ACTIVITY:
What lines in the entries hold the string "True"? List them.

(Stored entries)
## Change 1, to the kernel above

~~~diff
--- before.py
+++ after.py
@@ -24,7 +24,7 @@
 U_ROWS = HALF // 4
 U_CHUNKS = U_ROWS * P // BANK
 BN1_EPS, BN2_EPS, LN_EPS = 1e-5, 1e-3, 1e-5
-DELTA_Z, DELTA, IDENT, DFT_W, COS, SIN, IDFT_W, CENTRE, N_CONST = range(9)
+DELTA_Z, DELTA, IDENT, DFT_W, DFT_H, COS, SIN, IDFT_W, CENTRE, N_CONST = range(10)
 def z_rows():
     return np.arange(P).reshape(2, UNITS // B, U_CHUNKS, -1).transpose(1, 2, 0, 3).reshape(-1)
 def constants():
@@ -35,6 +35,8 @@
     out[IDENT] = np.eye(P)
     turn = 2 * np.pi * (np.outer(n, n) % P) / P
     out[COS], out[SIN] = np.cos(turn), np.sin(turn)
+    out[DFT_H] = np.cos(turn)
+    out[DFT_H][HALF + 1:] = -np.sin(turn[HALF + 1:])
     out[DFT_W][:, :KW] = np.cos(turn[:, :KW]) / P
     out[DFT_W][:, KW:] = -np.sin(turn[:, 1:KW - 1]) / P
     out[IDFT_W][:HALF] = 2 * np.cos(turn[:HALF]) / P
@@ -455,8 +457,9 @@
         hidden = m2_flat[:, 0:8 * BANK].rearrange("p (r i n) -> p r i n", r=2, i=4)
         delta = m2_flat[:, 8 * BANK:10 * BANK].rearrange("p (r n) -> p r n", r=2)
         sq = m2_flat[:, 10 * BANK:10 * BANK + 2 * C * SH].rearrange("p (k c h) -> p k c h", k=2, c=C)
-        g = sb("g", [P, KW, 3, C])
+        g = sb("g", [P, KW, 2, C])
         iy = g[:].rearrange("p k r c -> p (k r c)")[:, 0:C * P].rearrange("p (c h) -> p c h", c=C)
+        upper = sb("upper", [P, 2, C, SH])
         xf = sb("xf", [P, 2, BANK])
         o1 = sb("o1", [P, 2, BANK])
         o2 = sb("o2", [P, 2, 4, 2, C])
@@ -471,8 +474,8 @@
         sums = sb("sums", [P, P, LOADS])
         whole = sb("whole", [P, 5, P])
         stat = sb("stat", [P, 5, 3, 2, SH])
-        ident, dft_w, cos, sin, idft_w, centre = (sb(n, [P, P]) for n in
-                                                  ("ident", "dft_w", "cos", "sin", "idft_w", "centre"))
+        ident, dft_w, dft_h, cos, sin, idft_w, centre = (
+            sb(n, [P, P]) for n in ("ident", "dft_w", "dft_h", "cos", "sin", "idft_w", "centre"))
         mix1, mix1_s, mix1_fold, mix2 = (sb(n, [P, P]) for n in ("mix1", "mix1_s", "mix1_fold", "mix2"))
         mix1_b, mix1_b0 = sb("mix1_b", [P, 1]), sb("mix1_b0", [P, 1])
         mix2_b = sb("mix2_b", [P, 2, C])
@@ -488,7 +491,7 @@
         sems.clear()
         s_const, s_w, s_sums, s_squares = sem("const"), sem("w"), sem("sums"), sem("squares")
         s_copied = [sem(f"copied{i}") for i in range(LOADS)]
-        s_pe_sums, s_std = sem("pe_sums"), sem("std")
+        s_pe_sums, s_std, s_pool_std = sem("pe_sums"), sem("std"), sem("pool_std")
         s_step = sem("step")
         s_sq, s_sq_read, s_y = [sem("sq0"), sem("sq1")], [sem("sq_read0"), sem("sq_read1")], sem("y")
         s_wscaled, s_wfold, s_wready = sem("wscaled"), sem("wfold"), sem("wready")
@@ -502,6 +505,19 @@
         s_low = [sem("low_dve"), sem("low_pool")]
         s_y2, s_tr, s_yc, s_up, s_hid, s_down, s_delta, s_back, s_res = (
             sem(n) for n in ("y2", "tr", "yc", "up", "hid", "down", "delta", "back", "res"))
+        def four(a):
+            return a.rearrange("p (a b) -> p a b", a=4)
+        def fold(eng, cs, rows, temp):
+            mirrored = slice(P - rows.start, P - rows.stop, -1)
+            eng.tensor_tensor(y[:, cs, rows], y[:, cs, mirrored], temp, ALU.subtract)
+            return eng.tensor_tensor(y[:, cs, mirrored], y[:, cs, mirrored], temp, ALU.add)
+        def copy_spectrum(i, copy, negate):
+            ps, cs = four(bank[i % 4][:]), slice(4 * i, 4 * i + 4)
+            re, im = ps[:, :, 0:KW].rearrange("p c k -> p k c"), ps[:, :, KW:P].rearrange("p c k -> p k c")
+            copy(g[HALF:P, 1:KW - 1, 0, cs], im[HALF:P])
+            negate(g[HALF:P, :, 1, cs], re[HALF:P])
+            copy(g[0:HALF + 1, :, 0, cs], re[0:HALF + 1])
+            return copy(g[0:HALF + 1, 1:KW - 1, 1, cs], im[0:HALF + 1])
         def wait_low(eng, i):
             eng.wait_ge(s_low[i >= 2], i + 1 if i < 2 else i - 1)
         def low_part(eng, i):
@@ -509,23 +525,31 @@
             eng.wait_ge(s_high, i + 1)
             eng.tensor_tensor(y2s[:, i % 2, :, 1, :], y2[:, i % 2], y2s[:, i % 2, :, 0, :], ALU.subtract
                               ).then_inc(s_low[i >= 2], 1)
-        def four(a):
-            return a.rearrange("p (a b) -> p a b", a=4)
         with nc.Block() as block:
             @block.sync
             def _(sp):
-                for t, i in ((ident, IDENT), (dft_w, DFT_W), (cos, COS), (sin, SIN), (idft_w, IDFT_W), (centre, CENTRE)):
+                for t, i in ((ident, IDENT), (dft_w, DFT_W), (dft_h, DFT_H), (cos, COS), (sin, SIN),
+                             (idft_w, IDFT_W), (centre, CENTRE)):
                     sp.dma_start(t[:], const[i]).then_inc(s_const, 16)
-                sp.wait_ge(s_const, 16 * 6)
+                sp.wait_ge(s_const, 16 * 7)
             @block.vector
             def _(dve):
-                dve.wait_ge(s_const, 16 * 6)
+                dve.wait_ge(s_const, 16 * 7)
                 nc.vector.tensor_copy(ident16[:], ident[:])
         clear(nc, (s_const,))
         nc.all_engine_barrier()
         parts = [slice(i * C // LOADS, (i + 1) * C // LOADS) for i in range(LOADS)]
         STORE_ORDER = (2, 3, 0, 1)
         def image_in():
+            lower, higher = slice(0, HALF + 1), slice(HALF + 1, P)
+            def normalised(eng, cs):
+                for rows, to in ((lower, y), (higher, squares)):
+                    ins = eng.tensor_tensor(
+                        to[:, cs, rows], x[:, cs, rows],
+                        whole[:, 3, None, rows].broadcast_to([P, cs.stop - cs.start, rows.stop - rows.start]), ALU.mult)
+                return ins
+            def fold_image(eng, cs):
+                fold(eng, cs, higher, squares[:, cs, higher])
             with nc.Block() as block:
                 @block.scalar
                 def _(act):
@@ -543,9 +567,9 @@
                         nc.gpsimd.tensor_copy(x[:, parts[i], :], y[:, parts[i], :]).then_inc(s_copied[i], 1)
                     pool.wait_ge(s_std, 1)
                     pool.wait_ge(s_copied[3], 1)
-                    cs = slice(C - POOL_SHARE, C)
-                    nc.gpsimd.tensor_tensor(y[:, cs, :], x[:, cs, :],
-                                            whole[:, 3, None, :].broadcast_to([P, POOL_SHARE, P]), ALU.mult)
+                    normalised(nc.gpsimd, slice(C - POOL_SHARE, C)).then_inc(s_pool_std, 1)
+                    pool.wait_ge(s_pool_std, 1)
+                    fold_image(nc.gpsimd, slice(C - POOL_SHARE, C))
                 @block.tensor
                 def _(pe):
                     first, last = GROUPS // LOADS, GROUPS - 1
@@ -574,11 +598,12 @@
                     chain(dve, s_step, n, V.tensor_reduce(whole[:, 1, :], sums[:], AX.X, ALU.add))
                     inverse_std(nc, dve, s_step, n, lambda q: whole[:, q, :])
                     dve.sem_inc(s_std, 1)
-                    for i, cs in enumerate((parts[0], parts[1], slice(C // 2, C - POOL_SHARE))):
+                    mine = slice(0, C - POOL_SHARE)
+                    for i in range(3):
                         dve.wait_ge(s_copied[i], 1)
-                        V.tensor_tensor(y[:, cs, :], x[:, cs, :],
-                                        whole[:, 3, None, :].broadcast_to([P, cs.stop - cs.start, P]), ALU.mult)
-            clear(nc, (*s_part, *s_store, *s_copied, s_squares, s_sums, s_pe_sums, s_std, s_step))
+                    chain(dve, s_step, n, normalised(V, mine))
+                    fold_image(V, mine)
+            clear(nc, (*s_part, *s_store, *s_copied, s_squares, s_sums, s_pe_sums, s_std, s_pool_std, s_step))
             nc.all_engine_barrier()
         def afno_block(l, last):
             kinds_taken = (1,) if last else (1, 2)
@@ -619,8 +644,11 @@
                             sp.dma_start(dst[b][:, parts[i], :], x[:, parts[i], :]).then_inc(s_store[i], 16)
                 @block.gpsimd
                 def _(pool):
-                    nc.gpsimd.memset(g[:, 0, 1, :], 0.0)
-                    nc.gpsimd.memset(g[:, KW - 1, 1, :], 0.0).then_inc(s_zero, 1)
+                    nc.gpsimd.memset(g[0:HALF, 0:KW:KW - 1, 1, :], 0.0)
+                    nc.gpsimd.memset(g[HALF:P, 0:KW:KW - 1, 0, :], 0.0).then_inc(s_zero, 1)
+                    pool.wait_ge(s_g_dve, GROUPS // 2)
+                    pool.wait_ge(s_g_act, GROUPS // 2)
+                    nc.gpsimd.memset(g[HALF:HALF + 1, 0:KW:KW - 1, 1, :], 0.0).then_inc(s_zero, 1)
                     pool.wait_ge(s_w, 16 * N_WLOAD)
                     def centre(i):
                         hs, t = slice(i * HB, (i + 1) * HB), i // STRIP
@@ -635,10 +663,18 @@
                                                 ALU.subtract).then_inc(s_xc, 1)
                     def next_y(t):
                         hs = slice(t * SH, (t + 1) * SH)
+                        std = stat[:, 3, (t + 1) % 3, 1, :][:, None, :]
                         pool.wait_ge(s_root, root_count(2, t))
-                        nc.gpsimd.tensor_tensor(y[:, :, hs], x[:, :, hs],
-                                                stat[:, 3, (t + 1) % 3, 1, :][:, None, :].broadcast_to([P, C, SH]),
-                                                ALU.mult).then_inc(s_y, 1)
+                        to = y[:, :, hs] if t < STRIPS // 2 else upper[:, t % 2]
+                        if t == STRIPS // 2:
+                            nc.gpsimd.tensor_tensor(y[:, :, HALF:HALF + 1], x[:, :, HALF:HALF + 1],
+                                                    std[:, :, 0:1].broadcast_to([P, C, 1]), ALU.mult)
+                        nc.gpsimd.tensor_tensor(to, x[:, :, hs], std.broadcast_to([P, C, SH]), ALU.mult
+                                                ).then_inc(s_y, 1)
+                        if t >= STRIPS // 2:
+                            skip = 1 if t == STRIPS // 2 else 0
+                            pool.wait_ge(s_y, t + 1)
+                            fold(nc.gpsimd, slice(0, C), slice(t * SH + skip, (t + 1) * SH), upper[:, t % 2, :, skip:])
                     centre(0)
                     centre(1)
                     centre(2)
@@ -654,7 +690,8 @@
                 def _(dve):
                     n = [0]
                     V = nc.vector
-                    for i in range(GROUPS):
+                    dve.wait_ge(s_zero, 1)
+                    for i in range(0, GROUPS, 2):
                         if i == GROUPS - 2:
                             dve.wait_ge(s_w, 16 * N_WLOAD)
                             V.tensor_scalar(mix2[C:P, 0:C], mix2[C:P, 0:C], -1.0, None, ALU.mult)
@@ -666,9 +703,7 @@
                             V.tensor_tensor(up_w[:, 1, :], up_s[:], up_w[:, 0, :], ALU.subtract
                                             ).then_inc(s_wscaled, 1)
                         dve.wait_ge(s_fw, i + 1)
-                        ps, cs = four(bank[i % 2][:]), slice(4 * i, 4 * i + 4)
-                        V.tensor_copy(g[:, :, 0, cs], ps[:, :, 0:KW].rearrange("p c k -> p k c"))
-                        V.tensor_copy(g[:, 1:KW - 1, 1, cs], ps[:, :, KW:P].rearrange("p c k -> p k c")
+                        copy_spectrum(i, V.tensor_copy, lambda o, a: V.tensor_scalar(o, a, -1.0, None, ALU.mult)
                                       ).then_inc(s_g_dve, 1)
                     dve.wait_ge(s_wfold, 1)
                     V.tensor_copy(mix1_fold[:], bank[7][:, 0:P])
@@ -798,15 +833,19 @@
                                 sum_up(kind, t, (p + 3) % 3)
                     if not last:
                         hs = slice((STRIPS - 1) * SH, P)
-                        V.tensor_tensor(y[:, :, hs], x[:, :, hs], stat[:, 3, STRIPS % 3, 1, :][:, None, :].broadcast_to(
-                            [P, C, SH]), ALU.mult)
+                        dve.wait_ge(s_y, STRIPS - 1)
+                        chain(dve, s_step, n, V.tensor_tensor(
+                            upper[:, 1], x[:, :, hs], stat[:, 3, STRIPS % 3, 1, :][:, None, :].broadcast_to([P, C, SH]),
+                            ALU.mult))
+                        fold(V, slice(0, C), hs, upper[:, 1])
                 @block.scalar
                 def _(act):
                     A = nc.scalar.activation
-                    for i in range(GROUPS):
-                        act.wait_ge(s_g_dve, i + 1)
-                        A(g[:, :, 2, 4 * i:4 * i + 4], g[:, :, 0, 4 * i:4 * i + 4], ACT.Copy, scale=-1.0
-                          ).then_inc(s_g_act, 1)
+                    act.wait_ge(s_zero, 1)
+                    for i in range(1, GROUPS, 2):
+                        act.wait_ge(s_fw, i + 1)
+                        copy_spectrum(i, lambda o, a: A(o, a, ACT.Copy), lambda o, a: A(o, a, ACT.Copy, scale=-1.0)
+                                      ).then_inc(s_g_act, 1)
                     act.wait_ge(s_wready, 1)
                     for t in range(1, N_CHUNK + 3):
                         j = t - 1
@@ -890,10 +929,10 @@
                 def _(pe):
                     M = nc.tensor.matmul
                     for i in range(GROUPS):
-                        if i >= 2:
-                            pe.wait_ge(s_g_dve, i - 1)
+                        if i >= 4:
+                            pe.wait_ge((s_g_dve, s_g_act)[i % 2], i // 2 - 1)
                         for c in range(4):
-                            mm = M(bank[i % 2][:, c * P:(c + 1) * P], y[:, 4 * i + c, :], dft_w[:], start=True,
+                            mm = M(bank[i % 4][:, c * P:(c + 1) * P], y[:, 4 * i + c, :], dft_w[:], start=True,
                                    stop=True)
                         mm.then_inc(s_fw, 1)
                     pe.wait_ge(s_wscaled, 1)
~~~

SOLUTION TO THE PROBLEM:
-                            mm = M(bank[i % 2][:, c * P:(c + 1) * P], y[:, 4 * i + c, :], dft_w[:], start=True,
+                            mm = M(bank[i % 4][:, c * P:(c + 1) * P], y[:, 4 * i + c, :], dft_w[:], start=True,
                                    stop=True)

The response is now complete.